Audrey Wurdemann Auslander (January 1, 1911 – May 20, 1960) was an American poet. She was the youngest winner of the Pulitzer Prize for Poetry at the age of 24, for her collection Bright Ambush.

==Biography==
Wurdemann was born in Seattle, Washington. She claimed to be the great-great-granddaughter of Percy Bysshe Shelley, but no Shelley lineage can be connected to her family. She never attended grammar school, and entered Lakeside High School at the age of 11.

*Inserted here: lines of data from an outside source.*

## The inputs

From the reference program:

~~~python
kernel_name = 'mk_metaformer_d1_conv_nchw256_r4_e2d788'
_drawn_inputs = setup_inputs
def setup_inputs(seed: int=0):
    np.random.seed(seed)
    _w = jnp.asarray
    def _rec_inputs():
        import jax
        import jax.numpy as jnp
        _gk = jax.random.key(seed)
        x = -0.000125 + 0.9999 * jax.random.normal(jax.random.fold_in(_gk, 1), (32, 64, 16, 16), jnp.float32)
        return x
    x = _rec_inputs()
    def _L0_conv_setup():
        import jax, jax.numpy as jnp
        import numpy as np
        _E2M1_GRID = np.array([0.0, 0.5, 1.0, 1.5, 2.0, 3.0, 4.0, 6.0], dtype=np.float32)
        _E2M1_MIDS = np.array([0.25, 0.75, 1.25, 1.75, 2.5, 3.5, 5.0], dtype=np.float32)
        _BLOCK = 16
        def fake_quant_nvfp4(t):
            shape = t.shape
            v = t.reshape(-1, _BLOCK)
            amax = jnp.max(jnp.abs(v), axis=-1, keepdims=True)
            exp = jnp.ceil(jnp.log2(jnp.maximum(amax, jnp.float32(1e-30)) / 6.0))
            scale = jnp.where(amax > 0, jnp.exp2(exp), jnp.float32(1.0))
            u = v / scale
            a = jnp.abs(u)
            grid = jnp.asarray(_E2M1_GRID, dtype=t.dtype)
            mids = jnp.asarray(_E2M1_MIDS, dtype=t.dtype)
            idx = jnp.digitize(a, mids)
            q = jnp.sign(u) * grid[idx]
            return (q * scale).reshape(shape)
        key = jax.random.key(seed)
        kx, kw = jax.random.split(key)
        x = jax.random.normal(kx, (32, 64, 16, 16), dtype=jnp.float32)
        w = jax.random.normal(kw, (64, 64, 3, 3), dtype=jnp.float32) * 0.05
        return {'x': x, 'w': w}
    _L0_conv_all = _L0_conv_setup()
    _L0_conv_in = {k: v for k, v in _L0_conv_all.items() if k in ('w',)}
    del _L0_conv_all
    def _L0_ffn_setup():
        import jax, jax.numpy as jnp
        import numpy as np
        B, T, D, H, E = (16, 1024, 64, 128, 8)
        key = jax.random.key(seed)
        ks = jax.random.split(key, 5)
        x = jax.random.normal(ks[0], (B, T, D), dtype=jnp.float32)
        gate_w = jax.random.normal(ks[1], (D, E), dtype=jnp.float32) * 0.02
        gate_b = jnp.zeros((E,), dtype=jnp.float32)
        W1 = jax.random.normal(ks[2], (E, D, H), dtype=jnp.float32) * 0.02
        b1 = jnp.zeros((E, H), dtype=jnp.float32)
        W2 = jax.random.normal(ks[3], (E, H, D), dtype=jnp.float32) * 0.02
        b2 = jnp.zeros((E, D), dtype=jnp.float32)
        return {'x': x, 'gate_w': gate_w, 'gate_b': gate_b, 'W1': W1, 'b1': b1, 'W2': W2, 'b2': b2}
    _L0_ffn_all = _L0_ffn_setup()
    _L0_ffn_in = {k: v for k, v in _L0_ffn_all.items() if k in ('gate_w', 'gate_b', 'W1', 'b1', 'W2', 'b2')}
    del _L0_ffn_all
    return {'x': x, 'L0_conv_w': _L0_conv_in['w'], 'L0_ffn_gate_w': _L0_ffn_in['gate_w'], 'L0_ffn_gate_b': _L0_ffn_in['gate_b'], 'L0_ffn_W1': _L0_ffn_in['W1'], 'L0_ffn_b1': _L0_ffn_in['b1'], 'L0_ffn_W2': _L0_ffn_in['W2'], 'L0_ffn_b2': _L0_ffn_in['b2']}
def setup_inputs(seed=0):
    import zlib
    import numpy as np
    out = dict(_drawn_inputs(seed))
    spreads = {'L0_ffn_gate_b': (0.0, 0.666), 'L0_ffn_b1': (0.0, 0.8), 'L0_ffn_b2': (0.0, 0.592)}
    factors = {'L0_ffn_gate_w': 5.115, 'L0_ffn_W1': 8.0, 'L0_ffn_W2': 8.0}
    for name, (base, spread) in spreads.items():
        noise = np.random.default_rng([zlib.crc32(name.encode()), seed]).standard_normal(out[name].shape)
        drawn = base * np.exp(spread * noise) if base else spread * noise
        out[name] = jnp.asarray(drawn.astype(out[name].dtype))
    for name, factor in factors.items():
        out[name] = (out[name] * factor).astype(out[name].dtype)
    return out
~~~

At the age of 15, Wurdemann was introduced to poet and playwright George Sterling by magazine editor Samuel Dickson, who later recalled: "Sterling did not have much patience with adolescent geniuses. But this girl had something. … But that spring morning in 1926 she was very young and very excited." Dickson continued:Sterling sat in a straight chair, looking out of the window, the physical reincarnation of Dante. His hair was touseled under his tweed cap, his Grecian nose was long and straight, his warm, kind eyes looked through you and past you.He looked at Audrey and said, "Now, what do you want to do?"
"I want to learn to write great poetry," she said. "Someday I want to be able to describe all nature in my poems--the sky, the earth, the sunrise, and the sunset--everything!"
"Well," Sterling said, "that's very nice. God created the earth and the forests and the trees, and you want to do as fine a thing as God has done. I wish that someday I could write a perfect poem about a single leaf of a tree, with all its wonderful mystery and beauty. But I haven't the courage to undertake the task."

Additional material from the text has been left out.